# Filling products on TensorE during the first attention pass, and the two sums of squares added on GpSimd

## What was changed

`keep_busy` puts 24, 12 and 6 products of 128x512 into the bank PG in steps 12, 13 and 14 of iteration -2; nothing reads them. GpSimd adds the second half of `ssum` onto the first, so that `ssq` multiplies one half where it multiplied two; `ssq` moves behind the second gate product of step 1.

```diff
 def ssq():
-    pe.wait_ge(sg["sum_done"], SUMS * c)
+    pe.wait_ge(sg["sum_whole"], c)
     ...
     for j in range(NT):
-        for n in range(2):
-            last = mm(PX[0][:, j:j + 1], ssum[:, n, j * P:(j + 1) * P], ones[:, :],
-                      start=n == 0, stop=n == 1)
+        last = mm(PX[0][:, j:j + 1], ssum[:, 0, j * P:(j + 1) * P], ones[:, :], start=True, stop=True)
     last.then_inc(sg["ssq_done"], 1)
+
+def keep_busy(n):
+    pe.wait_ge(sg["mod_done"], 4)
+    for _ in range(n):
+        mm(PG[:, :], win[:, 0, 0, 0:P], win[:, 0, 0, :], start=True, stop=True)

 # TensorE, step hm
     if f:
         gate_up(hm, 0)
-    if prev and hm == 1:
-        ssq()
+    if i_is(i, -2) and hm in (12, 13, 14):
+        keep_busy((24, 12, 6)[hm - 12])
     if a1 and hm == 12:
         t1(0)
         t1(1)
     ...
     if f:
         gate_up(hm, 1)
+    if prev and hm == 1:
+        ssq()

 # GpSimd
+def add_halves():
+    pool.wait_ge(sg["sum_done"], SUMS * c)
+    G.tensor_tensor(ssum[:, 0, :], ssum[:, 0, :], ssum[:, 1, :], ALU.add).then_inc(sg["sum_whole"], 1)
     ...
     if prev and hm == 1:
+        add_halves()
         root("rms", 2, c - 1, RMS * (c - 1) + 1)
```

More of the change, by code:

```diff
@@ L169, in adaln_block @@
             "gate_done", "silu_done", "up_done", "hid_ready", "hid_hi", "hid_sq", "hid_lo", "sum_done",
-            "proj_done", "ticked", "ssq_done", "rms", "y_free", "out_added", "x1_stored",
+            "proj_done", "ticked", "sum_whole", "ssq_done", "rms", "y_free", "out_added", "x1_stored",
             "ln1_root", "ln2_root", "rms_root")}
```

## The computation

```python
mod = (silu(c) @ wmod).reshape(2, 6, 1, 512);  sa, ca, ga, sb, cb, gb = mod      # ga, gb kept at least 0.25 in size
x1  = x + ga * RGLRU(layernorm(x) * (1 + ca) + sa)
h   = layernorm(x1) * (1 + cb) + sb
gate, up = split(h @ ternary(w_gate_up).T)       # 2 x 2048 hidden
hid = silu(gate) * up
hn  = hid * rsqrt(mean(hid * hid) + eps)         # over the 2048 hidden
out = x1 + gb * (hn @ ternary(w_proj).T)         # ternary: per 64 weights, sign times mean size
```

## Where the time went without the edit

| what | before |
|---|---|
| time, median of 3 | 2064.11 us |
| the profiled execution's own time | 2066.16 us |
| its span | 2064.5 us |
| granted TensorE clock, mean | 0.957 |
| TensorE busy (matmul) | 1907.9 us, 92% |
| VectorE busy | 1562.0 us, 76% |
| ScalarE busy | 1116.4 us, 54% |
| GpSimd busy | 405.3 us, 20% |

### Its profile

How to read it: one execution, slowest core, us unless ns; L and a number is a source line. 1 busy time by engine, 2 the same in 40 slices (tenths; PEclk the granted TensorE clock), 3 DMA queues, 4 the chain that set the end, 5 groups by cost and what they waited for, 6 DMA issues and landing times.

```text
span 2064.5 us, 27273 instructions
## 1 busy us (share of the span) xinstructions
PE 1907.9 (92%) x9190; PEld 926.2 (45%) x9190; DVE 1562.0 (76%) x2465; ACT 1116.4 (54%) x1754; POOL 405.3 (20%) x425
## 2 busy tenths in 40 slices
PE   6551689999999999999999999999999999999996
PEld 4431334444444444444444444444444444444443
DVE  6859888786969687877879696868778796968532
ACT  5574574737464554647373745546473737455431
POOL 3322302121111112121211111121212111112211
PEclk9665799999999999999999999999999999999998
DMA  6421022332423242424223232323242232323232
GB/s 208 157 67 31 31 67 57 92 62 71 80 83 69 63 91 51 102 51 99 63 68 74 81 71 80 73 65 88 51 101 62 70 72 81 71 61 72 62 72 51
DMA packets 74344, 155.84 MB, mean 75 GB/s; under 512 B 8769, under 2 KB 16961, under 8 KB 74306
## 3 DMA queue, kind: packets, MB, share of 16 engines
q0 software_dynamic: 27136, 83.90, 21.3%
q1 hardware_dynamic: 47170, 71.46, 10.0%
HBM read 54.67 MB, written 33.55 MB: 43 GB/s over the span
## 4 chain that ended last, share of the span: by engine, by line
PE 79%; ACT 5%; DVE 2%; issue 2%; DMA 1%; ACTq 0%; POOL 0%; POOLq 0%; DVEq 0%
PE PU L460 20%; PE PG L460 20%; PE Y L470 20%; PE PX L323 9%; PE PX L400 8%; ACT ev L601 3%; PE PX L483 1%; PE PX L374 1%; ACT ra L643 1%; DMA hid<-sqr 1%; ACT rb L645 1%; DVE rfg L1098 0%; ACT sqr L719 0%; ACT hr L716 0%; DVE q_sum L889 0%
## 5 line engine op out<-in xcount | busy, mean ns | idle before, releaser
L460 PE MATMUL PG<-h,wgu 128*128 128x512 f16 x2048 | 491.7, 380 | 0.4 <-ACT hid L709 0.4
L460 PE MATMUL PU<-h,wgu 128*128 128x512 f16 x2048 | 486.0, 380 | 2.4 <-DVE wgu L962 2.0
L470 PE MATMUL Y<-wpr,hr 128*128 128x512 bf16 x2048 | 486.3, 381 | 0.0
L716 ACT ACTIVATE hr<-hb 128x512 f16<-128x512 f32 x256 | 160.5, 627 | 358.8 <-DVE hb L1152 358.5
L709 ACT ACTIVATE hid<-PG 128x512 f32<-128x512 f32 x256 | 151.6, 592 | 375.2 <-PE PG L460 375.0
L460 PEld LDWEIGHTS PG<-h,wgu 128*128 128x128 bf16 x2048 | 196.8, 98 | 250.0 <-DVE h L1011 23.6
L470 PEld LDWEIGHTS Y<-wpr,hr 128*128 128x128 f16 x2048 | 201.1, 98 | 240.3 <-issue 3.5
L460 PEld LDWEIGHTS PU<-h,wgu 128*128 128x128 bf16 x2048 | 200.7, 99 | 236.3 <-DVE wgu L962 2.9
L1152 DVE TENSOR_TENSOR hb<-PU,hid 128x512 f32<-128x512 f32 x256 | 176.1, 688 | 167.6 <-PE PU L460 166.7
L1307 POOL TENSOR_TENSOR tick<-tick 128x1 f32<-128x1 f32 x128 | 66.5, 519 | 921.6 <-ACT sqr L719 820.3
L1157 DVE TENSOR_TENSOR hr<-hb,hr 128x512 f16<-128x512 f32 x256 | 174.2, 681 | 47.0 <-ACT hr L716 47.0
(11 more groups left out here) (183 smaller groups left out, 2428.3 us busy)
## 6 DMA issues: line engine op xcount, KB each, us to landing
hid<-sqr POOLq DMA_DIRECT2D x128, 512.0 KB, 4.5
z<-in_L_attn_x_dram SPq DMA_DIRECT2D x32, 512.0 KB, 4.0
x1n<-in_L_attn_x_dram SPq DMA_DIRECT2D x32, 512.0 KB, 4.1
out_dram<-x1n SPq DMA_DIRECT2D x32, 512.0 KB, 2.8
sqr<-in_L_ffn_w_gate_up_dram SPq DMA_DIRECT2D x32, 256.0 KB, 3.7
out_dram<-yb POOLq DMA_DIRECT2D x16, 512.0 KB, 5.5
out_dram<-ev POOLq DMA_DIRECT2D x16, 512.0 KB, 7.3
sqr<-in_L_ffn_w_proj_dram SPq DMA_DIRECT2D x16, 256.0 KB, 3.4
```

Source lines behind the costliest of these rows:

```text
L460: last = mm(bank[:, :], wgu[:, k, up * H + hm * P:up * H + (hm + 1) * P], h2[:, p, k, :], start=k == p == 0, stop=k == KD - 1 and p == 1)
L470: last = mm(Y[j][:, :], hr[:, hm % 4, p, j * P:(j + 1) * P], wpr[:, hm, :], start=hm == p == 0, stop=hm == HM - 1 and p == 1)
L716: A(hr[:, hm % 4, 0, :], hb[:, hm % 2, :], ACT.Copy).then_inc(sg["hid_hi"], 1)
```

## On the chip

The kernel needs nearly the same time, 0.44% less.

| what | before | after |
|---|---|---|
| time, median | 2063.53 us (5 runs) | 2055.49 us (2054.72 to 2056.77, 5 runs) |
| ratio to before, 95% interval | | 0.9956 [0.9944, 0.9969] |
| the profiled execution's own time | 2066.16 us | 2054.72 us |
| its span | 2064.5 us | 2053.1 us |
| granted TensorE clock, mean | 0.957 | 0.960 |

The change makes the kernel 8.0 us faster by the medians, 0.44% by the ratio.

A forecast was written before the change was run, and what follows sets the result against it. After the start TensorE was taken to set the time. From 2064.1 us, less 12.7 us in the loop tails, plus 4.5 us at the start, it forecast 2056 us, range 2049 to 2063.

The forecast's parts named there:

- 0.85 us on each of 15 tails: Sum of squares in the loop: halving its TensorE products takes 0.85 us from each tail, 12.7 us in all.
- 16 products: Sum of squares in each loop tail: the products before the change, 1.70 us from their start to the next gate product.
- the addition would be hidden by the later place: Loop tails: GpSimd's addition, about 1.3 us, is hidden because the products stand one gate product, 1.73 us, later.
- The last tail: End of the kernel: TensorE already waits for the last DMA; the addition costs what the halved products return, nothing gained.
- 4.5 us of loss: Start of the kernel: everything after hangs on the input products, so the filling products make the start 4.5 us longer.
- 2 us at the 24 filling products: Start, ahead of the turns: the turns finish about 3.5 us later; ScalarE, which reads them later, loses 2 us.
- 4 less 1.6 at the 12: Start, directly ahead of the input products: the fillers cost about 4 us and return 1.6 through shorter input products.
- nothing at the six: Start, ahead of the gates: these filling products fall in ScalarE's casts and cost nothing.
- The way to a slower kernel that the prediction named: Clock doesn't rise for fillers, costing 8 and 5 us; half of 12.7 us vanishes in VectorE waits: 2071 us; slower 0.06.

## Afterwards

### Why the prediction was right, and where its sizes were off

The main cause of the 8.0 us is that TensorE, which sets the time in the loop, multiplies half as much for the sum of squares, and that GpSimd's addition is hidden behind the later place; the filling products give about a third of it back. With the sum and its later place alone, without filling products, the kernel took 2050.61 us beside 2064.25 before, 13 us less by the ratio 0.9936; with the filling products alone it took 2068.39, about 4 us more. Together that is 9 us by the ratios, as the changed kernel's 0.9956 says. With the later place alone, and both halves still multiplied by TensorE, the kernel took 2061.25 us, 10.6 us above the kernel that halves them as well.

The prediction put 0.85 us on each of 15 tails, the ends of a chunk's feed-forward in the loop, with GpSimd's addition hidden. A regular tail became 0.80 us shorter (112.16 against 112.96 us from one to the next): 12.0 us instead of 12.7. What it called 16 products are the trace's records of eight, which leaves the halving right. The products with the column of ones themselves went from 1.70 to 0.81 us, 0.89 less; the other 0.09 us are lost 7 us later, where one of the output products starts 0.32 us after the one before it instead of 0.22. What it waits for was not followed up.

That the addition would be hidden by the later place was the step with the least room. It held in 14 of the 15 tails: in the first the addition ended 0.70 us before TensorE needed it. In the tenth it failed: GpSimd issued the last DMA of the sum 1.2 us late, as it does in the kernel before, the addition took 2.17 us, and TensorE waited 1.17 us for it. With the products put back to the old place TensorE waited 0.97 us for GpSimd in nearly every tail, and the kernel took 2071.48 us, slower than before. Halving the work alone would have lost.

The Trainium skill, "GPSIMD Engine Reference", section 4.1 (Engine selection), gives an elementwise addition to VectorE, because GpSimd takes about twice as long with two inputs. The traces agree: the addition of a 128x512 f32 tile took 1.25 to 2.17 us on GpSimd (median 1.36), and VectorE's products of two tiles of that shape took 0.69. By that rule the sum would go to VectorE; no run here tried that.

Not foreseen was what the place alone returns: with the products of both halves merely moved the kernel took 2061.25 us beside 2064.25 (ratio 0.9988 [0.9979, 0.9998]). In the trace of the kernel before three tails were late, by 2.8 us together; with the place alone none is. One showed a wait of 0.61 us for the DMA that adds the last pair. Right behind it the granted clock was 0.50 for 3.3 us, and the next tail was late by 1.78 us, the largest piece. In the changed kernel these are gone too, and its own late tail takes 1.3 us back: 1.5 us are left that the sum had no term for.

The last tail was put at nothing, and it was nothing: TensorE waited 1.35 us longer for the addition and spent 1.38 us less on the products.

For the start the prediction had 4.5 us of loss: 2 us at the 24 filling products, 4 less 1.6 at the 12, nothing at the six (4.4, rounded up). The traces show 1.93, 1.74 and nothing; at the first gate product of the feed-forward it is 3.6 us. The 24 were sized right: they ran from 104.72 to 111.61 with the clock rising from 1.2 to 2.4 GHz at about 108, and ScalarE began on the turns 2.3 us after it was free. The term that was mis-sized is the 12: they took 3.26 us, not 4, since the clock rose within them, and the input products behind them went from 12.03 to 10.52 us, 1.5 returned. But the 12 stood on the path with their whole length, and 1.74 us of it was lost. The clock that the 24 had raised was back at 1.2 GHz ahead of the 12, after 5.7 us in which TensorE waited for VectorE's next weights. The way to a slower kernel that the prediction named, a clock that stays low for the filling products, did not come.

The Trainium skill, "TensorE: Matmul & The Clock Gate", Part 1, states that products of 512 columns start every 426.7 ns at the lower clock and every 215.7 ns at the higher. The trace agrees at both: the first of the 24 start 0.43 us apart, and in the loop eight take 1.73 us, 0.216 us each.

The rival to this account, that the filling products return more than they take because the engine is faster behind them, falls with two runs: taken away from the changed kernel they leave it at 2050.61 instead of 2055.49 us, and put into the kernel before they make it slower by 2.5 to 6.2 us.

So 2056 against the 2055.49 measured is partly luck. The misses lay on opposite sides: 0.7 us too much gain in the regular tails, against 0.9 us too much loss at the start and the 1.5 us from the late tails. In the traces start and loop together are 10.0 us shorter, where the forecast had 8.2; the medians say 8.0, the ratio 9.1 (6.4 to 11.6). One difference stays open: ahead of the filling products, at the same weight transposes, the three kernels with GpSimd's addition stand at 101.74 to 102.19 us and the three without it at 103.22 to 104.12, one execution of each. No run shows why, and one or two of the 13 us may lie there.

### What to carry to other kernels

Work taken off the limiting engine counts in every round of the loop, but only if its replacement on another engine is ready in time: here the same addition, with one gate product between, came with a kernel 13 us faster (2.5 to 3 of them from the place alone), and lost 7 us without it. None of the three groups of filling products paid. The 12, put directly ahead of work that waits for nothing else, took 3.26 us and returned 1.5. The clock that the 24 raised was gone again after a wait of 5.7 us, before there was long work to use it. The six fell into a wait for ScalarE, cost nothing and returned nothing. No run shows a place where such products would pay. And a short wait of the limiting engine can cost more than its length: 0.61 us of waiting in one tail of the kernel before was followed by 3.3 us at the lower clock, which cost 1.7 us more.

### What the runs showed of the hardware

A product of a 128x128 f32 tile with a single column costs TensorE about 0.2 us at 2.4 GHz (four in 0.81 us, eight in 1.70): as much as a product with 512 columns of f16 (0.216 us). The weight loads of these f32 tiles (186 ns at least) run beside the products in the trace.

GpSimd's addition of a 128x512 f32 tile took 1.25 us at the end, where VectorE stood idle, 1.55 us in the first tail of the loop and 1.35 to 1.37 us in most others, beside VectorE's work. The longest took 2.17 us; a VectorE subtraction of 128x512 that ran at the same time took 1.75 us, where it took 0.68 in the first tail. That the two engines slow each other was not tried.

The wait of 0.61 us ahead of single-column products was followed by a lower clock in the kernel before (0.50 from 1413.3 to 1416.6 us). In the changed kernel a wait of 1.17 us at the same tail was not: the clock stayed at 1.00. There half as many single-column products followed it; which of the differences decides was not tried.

_About this exercise:_ Everything from the first line of the listing above through the line holding "## What was changed" must be retyped exactly; nothing else belongs in the reply.

_Finished exercise:_
# Filling products on TensorE during the first attention pass, and the two sums of squares added on GpSimd

## What was changed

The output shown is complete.